The use of technology has been making SMSF audits easier ever since the introduction of Excel spreadsheets in 1987. This made processing large quantities of data quicker and clients much happier.

Nowadays, the word ‘technology’ has been replaced by ‘digital disruption’, which builds on the concepts of simplifying processes and providing client satisfaction through interconnectedness. Billions of people are now rapidly connected by mobile devices, which has fundamentally changed the way in which businesses and clients interact.

Regardless of the pace at which technology moves, the auditing standards and Superannuation Industry (Supervision) (SIS) legislation that underpin the audit process ensure technology and audit quality will never be a perfect match.

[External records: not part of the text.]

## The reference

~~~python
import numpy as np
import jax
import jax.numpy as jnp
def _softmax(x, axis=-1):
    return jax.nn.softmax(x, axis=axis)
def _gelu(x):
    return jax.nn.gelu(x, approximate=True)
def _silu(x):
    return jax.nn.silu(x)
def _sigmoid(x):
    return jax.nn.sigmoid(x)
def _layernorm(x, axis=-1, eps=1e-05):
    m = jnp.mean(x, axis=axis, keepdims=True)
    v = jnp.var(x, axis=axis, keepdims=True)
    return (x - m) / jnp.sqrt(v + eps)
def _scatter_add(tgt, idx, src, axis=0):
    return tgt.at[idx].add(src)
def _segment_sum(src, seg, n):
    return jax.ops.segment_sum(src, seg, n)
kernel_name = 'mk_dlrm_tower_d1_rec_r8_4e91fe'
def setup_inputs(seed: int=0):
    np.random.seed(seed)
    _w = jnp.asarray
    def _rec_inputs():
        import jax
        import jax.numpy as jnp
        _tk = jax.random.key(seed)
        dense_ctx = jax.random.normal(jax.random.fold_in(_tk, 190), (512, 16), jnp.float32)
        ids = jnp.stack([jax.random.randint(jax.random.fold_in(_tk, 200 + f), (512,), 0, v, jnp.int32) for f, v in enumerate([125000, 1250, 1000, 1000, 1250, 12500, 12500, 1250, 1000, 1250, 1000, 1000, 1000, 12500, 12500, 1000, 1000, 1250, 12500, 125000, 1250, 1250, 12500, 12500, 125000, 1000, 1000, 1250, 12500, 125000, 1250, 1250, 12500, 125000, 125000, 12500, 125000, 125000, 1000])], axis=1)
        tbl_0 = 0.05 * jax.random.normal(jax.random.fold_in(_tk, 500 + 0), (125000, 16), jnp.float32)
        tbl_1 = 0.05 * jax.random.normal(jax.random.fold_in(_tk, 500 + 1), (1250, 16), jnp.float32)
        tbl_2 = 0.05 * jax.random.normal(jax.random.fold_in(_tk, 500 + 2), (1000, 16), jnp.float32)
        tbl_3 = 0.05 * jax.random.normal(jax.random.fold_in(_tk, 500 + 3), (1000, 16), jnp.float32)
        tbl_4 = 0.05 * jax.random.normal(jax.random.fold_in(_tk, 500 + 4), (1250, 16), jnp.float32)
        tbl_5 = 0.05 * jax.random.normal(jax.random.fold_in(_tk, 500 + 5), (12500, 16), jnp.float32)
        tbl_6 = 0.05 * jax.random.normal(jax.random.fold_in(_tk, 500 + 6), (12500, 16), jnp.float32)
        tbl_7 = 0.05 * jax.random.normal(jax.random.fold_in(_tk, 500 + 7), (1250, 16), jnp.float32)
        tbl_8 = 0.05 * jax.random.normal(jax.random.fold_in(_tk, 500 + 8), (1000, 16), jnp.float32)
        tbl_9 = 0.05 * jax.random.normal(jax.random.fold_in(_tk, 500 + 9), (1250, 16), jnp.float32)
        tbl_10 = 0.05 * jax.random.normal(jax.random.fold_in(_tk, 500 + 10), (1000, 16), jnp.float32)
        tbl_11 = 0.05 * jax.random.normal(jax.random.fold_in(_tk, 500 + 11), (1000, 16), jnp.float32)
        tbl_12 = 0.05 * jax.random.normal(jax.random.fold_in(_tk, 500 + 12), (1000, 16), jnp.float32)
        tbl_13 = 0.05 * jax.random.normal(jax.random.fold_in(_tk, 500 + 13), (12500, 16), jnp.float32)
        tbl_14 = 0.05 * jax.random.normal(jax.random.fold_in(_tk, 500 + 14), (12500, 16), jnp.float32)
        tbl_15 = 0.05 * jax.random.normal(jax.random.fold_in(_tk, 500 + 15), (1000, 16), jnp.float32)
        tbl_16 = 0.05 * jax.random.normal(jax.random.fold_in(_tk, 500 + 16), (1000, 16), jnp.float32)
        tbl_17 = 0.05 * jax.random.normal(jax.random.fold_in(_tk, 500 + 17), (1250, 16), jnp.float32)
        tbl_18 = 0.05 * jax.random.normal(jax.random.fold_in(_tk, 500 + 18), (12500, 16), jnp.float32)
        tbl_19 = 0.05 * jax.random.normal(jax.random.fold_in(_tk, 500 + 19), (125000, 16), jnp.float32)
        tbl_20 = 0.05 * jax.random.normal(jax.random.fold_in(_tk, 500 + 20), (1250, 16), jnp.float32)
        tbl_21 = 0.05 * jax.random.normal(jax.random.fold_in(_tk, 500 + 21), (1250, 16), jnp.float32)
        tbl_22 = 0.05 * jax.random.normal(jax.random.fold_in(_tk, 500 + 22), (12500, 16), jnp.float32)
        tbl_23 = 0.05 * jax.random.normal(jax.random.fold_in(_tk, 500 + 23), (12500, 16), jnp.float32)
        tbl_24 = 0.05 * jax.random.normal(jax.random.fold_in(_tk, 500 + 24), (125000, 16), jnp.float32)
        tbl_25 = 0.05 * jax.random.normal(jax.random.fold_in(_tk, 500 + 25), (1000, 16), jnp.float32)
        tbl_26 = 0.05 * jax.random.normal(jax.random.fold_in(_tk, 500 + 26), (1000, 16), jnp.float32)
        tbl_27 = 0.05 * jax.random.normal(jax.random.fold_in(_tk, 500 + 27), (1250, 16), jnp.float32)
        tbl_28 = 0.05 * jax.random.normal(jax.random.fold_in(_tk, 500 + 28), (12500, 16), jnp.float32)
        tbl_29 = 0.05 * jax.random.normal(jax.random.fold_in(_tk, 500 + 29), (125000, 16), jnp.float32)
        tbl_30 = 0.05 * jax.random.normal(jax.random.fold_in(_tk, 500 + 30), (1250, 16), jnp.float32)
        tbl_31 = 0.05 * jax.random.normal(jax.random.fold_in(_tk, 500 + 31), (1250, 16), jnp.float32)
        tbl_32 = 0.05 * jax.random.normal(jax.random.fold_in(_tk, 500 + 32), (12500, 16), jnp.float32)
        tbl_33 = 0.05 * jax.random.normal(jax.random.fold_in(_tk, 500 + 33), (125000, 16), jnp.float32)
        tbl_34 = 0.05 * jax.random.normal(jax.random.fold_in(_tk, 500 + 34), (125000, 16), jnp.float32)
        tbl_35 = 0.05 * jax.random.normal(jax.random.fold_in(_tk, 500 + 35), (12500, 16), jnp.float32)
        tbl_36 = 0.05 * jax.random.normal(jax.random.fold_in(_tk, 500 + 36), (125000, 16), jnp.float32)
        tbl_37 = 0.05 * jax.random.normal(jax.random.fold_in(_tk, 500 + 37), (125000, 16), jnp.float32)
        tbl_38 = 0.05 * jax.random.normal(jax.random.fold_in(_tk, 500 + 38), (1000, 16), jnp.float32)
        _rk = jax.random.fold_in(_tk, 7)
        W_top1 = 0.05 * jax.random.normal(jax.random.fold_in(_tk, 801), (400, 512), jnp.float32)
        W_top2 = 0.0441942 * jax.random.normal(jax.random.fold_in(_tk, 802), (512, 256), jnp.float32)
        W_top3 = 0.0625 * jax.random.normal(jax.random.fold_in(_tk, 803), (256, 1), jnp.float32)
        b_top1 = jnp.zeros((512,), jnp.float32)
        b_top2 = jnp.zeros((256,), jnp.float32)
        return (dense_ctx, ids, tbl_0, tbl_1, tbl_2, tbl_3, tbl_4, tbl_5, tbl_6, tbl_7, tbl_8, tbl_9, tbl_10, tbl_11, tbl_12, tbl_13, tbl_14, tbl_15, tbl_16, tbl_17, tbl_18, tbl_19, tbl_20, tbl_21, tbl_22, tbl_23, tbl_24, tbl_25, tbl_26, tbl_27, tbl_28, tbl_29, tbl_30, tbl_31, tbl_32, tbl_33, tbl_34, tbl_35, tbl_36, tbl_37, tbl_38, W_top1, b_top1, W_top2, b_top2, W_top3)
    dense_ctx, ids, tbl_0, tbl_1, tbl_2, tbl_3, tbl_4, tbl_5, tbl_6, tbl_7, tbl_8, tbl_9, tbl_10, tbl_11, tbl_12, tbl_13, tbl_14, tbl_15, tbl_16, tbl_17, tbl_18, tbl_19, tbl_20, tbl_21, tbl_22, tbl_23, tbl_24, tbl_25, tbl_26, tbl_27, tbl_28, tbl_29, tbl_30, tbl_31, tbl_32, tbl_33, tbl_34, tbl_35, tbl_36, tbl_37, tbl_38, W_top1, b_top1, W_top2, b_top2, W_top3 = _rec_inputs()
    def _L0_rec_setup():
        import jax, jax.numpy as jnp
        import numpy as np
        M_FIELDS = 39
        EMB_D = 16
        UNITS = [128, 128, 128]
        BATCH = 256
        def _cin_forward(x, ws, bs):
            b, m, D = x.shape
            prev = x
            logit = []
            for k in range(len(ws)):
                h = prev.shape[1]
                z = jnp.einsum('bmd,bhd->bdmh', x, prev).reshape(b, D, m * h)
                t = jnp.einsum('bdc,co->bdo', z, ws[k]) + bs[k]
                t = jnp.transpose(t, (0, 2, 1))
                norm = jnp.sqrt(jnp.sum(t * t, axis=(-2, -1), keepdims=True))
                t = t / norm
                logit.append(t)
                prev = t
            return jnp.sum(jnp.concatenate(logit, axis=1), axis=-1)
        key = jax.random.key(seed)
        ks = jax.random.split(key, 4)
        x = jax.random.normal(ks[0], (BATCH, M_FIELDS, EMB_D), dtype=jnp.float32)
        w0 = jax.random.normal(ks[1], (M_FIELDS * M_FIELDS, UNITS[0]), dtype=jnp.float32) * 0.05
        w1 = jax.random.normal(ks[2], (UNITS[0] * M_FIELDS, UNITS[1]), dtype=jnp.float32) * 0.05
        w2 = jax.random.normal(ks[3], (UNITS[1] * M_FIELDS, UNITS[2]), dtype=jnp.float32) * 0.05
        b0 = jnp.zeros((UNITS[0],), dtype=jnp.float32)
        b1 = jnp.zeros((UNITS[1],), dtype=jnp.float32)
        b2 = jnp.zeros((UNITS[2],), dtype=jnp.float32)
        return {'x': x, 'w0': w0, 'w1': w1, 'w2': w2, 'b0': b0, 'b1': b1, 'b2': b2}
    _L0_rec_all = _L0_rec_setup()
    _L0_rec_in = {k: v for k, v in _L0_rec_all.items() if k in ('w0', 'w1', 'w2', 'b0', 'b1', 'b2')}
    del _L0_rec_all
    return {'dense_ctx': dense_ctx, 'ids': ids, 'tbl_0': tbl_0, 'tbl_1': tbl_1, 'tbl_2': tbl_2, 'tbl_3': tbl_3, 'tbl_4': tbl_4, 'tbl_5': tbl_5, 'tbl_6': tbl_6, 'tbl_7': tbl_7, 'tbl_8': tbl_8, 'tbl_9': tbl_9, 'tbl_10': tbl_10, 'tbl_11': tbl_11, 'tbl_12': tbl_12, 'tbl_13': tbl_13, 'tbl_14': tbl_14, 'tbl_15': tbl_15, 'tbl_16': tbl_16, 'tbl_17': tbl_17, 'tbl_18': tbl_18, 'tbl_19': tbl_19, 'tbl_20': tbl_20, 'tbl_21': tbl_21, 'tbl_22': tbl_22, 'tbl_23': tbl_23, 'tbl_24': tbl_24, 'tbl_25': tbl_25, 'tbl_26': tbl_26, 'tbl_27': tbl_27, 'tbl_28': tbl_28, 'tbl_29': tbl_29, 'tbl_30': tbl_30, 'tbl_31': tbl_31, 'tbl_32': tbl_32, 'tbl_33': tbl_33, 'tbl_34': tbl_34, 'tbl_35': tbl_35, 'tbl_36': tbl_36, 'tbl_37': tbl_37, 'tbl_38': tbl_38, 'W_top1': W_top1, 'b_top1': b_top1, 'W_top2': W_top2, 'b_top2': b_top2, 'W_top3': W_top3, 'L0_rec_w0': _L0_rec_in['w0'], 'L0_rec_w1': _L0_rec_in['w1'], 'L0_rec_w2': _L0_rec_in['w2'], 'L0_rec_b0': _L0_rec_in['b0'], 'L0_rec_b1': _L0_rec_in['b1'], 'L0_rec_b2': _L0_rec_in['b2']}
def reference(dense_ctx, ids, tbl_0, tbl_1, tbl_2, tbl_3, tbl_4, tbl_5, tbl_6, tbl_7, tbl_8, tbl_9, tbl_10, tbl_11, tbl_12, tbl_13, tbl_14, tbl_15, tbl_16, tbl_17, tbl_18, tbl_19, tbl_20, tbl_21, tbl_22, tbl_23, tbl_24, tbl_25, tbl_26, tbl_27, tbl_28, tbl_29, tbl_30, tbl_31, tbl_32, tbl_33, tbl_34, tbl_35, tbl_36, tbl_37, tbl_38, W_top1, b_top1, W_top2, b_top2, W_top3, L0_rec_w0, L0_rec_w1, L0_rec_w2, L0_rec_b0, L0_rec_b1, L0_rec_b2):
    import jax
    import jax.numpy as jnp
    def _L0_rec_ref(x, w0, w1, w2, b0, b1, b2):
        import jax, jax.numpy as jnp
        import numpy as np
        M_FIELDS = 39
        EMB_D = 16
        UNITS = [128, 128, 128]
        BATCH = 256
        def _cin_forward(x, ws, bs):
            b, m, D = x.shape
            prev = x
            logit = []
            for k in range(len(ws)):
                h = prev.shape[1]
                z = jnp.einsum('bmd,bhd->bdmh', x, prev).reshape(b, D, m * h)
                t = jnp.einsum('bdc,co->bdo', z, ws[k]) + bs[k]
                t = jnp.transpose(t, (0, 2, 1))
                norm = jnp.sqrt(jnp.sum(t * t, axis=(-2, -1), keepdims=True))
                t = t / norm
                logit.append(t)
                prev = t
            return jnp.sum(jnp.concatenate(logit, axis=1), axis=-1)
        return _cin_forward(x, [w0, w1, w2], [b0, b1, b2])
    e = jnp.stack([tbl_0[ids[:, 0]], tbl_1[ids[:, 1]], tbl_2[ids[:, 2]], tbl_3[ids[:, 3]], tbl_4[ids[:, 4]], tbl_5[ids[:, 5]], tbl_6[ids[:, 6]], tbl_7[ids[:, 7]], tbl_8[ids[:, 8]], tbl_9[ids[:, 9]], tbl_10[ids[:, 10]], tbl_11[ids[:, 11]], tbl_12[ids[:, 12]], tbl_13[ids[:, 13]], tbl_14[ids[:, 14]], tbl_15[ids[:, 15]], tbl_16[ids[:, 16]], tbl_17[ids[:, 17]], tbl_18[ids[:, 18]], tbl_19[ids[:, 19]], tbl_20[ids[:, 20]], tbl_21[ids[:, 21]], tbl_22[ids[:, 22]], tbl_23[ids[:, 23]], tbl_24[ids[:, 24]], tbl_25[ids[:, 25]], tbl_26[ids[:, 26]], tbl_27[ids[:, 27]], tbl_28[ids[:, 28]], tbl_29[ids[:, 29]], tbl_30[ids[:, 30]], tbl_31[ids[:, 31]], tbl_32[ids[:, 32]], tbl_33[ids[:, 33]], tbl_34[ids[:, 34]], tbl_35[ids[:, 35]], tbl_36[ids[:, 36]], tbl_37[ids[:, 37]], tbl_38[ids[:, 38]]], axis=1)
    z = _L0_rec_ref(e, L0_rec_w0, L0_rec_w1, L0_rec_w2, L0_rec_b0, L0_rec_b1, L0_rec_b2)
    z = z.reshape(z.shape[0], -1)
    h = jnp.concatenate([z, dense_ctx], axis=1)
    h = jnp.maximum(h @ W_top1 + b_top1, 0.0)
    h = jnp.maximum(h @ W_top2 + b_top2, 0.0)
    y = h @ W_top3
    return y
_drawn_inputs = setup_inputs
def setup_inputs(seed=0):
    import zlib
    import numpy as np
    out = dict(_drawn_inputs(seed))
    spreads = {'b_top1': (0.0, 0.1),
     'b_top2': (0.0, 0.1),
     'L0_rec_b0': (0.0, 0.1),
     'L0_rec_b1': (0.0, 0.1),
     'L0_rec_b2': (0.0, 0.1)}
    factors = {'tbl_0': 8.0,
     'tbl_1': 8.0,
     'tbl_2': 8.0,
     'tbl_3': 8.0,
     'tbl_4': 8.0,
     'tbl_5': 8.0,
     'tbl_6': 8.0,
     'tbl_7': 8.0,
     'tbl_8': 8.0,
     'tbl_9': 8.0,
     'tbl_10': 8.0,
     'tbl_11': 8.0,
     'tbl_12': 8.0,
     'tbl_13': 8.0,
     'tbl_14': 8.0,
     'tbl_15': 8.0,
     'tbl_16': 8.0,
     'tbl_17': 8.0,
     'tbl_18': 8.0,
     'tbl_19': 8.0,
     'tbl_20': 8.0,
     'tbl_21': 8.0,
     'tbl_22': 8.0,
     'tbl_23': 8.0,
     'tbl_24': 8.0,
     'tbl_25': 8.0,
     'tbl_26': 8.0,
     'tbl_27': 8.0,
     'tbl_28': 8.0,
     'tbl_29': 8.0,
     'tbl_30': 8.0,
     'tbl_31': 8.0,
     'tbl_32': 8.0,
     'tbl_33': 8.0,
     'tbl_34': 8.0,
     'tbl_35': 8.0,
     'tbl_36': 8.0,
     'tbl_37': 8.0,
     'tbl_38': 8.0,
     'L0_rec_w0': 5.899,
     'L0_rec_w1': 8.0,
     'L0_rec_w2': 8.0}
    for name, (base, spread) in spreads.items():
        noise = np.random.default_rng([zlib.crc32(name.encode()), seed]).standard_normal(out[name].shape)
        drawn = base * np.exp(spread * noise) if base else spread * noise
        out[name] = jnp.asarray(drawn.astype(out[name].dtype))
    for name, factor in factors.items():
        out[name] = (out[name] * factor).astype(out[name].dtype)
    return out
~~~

One of the reasons for the mismatch is that while the financial audit has been automated to a relatively high degree, the compliance audit involves stringent checks and balances over the operations of an SMSF against the complicated SIS legislation.

In 2016, the ATO said it would be concerned if it saw “SMSF auditors not necessarily providing their skill and judgment, just relying on the automated process to do the finance checks, and then not actually turning their mind to the regulatory issues”.

One of the benefits of technological advances in auditing is the ability for advanced analytics to make it possible to rapidly analyse far larger, more complete populations of financial and non-financial data. This will allow the auditor to draw a deeper, more robust understanding of potential risks.

The bottom line is that cognitive technology will help SMSF auditors to drill down to examine underlying transactions and the details that help to explain why something deviates from the norm.

This means the audit can start earlier and resources can be focused on high-risk items and those where more judgment is required.

One side-effect will be that clients and the regulators will expect more from the audit regarding its scope and value.

However, building such a process takes time and resources. There is no benefit in rushing to market with a service (or using a service provider) that tarnishes the reputation of an SMSF auditor, just to be the first.

Ensuring a high-quality audit continues to be provided from an automated platform will require SMSF auditors to develop a new skill set to use advanced tools, such as data and analytics, robotic process automation and cognitive intelligence, to manage processes, support planning and inform their decision-making.

The experience of the SMSF auditor should not be underestimated as they instinctively know whether a transaction has passed ‘the smell test’ or not. Also, more complicated investments will always require the auditor to undertake more rigorous testing and potentially ignore a system-generated green flag.

There are investments that will require continual scrutiny by the SMSF auditor, including related unit trusts and unlisted companies to name a few. One common example is when a fund purchases property as a going concern and it is GST-free.

Things can start to go wrong when the purchase price of the property is booked in the fund’s financials excluding GST.

This happens in the blink of an eye, especially when the fund is registered for GST and the SMSF software processes it as a standard transaction. The GST is reversed out of the asset account and recorded as a separate asset called ‘GST refundable’.

Under these circumstances, fund financials have to be amended with the property rebooked at the full purchase price without the corresponding GST refundable. Where this isn’t picked up, the SMSF may face issues such as:

1. a breach of regulation 8.02B of the SIS Regulations with an incorrect market value of property asset/s in fund financials, and

2. triggering an ATO tax audit that may result in penalties and interest charges.

When the fund has already claimed and received the GST from the ATO, it’s imperative the error is found and rectified as soon as possible.

It is important SMSF auditors remain focused on the fine details and not rely on software to ‘get it right’, as this approach may bring significant problems in the future.

SMSF auditors are living through an unprecedented era of rapidly changing technology, with many feeling as though they are in a race to the finish that they never entered in the first place.

The anomaly is that while the industry continues to revolve around technological development, SMSF trustees have yet to demand ‘real-time audits’ from their auditors.

This doesn’t mean SMSF auditors should ignore the leaps that are being made in automated audit or administration platforms. Like all advances in technology, users will have to adapt or get left behind.

The commoditisation of SMSF auditing and the industry in general will ensure quality SMSF auditors continue to find their niche in the market and thrive.